What you have to do »
Copy the listing below line for line, starting at its first line and ending with the line that has "act.wait_ge(s_nm, b * TI + i + 1)" in it. Add nothing.
*** Opening of Extracted data ***
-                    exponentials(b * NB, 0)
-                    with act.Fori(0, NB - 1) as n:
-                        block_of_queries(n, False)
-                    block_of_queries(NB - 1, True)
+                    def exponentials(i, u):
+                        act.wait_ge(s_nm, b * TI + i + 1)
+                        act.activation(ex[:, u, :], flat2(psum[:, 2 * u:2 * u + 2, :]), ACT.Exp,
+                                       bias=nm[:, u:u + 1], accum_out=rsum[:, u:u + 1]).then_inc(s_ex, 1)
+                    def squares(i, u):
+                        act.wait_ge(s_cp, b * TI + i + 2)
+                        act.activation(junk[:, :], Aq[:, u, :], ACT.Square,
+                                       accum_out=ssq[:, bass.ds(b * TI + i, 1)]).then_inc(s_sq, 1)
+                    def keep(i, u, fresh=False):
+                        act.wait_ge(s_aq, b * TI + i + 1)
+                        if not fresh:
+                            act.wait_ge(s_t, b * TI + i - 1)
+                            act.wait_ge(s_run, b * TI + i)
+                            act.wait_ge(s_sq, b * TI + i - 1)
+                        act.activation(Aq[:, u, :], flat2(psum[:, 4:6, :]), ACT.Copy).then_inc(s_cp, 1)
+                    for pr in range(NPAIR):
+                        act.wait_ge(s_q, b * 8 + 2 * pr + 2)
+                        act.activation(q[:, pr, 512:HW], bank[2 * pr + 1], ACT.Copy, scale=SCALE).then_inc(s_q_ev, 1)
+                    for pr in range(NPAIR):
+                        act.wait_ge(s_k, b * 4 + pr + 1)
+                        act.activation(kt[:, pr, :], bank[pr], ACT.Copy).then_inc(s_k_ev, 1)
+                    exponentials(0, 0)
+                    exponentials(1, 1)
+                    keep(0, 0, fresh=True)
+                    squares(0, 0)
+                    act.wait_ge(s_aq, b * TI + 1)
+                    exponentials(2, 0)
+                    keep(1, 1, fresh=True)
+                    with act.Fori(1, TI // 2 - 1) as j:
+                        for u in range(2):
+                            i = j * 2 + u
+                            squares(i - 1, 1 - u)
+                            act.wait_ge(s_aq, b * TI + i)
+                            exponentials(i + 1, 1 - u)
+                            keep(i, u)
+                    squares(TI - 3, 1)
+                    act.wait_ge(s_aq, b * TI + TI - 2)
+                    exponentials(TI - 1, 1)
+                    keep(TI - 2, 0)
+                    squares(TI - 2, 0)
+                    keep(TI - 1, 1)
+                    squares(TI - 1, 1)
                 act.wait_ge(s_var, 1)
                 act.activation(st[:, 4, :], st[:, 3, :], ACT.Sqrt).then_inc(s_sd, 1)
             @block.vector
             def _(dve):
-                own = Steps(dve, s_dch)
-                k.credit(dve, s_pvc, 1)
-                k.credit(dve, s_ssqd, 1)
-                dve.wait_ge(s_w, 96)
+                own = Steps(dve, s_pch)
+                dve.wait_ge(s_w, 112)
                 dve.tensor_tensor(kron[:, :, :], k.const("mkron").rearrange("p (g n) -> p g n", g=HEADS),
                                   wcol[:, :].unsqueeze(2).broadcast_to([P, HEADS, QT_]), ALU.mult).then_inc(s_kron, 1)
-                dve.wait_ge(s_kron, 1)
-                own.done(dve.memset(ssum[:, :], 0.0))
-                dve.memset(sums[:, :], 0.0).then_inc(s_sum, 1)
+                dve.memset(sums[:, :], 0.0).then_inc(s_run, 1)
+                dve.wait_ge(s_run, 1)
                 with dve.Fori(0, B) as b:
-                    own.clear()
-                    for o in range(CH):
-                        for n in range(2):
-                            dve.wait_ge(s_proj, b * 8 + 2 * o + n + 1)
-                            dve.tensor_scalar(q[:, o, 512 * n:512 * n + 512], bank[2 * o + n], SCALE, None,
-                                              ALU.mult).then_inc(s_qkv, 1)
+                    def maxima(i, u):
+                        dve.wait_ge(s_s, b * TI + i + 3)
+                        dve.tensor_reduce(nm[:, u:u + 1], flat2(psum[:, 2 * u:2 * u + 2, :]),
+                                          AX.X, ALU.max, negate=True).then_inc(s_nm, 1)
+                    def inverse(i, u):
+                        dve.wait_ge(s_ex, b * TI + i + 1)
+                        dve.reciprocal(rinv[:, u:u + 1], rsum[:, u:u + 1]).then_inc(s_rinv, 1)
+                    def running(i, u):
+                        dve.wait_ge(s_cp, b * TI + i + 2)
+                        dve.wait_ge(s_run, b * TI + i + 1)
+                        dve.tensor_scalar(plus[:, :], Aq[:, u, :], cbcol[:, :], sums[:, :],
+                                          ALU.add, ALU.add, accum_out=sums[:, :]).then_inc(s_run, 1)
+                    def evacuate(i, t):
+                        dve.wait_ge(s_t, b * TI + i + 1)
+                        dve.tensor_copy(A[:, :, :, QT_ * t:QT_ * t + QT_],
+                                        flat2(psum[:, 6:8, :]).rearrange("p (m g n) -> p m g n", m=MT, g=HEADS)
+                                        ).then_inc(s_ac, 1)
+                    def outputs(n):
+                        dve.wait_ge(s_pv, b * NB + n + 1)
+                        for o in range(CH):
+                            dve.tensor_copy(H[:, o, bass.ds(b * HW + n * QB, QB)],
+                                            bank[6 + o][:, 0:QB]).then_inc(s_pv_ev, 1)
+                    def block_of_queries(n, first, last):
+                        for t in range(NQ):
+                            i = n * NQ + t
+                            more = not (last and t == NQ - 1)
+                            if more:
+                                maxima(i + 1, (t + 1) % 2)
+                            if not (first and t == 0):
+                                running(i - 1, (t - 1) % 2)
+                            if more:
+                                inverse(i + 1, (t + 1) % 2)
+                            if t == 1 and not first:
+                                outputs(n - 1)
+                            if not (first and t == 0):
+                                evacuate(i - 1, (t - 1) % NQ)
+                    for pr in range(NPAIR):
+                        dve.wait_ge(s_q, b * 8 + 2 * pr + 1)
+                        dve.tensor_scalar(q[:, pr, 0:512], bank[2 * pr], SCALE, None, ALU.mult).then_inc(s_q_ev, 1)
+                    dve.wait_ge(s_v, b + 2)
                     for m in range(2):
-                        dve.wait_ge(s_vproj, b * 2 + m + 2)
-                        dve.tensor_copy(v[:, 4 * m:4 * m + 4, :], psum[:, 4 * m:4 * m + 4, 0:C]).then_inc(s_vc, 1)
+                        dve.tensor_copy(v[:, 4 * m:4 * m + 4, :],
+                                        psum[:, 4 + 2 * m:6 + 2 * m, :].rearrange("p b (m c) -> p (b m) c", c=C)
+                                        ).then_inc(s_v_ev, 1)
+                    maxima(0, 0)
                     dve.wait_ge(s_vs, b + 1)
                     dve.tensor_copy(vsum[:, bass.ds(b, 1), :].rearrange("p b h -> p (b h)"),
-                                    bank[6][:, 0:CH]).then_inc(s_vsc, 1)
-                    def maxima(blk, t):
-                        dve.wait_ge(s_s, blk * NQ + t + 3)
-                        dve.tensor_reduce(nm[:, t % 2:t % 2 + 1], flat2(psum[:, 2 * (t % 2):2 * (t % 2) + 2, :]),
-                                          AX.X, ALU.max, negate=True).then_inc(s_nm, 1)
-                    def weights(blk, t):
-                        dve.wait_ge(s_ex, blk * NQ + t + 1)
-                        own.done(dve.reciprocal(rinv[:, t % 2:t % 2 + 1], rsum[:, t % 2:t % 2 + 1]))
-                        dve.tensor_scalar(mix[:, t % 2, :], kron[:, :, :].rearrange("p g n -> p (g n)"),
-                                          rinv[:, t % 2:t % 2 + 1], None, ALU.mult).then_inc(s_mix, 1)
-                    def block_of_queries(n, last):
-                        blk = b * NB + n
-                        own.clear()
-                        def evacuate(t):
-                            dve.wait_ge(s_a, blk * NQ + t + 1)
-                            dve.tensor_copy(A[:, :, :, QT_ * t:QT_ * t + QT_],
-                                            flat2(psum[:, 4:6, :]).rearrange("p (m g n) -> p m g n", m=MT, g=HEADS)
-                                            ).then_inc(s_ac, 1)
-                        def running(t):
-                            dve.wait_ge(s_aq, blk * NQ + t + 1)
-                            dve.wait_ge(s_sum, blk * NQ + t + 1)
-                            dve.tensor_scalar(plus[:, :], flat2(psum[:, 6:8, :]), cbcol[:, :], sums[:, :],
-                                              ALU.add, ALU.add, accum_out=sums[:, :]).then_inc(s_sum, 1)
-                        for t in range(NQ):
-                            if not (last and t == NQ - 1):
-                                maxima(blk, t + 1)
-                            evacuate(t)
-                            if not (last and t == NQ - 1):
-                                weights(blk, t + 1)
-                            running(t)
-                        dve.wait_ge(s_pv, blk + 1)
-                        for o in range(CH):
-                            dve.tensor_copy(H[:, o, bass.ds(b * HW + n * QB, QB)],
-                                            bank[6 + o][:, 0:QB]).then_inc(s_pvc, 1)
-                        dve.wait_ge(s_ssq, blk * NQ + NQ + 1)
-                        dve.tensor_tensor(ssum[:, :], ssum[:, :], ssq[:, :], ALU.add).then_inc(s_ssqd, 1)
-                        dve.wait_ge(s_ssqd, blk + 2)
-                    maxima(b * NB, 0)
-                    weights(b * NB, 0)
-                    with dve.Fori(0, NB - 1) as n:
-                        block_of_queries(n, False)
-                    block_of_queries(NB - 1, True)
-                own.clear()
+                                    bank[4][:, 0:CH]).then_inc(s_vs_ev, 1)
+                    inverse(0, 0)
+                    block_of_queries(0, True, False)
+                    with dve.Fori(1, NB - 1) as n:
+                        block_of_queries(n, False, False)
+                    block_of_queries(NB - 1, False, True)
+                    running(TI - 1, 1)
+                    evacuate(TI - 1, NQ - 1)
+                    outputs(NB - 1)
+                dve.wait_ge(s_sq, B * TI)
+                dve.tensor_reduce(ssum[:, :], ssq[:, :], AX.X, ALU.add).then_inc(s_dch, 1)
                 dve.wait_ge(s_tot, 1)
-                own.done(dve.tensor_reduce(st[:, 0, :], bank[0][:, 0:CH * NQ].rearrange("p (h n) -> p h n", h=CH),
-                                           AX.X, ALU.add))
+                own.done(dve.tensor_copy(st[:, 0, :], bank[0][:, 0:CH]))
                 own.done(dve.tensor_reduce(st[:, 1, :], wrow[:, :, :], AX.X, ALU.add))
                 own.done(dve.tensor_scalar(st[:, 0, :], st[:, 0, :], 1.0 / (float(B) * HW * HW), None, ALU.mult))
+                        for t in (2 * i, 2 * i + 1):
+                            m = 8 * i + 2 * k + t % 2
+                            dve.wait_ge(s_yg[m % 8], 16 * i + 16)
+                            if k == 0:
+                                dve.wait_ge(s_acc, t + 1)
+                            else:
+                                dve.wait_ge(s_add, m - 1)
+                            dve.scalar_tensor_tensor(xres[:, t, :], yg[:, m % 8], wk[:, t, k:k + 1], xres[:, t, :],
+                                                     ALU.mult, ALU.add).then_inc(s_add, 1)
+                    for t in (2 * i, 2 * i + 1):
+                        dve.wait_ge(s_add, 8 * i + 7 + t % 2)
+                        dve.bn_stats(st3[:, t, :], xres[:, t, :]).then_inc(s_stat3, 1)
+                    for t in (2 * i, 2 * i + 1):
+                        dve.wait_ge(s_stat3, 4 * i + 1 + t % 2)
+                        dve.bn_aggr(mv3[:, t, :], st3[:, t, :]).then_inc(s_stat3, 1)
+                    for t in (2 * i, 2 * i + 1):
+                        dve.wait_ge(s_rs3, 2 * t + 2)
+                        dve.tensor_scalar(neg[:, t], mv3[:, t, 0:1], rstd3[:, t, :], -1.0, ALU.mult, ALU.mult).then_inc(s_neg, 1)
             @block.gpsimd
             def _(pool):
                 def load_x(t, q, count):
*** Close of Extracted data ***
Expected output »
-                    exponentials(b * NB, 0)
-                    with act.Fori(0, NB - 1) as n:
-                        block_of_queries(n, False)
-                    block_of_queries(NB - 1, True)
+                    def exponentials(i, u):
+                        act.wait_ge(s_nm, b * TI + i + 1)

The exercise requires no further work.